During the first part of the episode, Marcus tours the manufacturing plant and learns about their manufacturing process.

The core of the skis and snowboards was bamboo that was layered by Kevlar and other composite materials.

One of the distinguishing factors of the products was the artwork featured on the skis and snowboards.

Marcus further learns about the marketing and sales program of the company.

The company’s primary marketing activities were activation events to build brand awareness and a tribe of loyal customers.

The prior year the company had spent more than $600,000 on its marketing.

That year the company had revenues of just over $900,000.

Clearly, the money invested in marketing wasn’t getting an adequate return on investment.

As the show progresses, we get to the point where they talk about the companies finances.

For each of the past several years, sales had steadily increased.

However, each of those years the company lost more than a million dollars each year.

This company violated the number one goal of a successful company for multiple years.

The number one goal of a company is to make money.

A business should be a money manufacturing machine.

That is the primary reason to own and operate a business.

If the business is not making money, then something is fundamentally flawed in the business.

As Marcus Lemonis is talking with Lou Sardella, RAMP’s founder, Lou makes a very telling comment about why the company is failing.

While reviewing the sad state of the company’s financial affairs, Lous flippantly said the following:

“If the company was making money, I wouldn’t care about the financial statements.”

Wow, clearly Lou had a flawed view of what was going on with the business.

Somewhere along the way, Lou took his vision off the importance of the financial side of his business.

I can only imagine that he was wearing rose-colored glasses thinking that somehow tomorrow RAMP would magically become profitable.

Lou lost sight of the purpose of his business financial statements.

Those financial statements serve as a report card of the business.

Those financial statements provided in black and white, crystal clear detail tangible evidence of the business’s success or lack of success.

The financial statements give the business owner insight into what is working and what isn’t working in the business.

The financial statements give a business owner a reckoning of the effectiveness and efficiency of the business.

Those financial statements provide a wealth of knowledge on the business.

And here was Lou saying the following:

“If the company was making money, I wouldn’t care about the financial statements.”

What a backward thought process.

What Lou should have done was used the financial statements to learn where he could improve the business so that the business would make money.

To properly manage a business, the business owner must use objective data to make decisions.

The business must be managed by the numbers.

Otherwise, business owners get caught up in emotional hunches about what is and what isn’t working.

Those emotional hunches tend to be based on subjective data that cannot be verified or measured.

There is a relevant saying to remember when looking to make improvements in business.

You can’t improve what you don’t measure.
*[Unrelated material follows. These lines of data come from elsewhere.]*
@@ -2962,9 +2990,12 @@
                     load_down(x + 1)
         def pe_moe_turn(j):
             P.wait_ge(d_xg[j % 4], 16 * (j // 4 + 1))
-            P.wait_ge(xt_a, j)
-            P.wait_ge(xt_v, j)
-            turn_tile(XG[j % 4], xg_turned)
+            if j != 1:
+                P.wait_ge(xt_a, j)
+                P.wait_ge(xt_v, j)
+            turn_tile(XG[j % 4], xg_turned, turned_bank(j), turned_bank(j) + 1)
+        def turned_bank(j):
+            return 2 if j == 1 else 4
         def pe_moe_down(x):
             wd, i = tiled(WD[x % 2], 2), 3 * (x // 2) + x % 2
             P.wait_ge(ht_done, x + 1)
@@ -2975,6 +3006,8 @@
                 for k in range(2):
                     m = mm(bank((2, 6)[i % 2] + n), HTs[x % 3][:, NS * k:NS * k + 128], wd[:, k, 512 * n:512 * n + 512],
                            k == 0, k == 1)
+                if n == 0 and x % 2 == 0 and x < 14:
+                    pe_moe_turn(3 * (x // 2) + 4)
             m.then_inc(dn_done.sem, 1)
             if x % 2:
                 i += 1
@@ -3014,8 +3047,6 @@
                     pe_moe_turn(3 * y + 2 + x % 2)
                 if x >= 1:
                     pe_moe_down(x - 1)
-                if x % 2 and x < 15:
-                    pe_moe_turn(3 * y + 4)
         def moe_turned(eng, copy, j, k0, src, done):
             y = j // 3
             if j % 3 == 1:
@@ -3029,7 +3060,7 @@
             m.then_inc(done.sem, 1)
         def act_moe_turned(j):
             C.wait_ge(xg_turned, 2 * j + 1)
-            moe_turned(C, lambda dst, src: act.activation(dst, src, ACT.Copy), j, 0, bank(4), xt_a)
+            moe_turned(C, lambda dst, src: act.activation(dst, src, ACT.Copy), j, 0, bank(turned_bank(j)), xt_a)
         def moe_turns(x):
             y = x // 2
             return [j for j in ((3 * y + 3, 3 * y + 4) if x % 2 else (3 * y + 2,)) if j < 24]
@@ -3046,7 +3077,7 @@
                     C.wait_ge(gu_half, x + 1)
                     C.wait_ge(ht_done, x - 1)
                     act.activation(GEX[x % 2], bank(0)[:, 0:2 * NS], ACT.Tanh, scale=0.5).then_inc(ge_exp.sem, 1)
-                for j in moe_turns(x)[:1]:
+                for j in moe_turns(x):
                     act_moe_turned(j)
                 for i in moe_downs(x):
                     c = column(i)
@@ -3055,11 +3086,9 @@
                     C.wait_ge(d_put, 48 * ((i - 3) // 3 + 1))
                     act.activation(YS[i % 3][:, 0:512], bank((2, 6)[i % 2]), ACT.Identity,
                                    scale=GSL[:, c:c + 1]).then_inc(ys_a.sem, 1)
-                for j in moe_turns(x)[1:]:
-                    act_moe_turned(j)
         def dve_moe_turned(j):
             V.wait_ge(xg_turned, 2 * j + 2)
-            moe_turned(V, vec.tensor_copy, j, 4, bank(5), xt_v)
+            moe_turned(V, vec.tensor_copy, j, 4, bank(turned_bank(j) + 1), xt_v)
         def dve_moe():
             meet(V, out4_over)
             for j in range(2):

Several years ago, I spoke with a business colleague and he shared with me one of his business philosophies that struck me as incredibly profound.

I won’t do anything in my business unless I can measure it.

Measurement of key business activities is the only way to know if what you are doing is working.

Business success is often built on trial and error.

Many times we try something and don’t know if it is working.

The only way to know if something is working is to measure that activity.

Here’s what magically happens when one starts to measure business activites consistently.

The very act of measurement leads to improvement.

Our brains start their tremendous problem-solving prowess and figure out ways to make improvements.

We start to view the feedback loop of what works and what doesn’t work.

We then do more of what works and do less of what doesn’t work.

It’s an amazing process to improve continuously.

The first place to look at improving your business is to look at your business’s profits.

The most important success factor of your business is profit.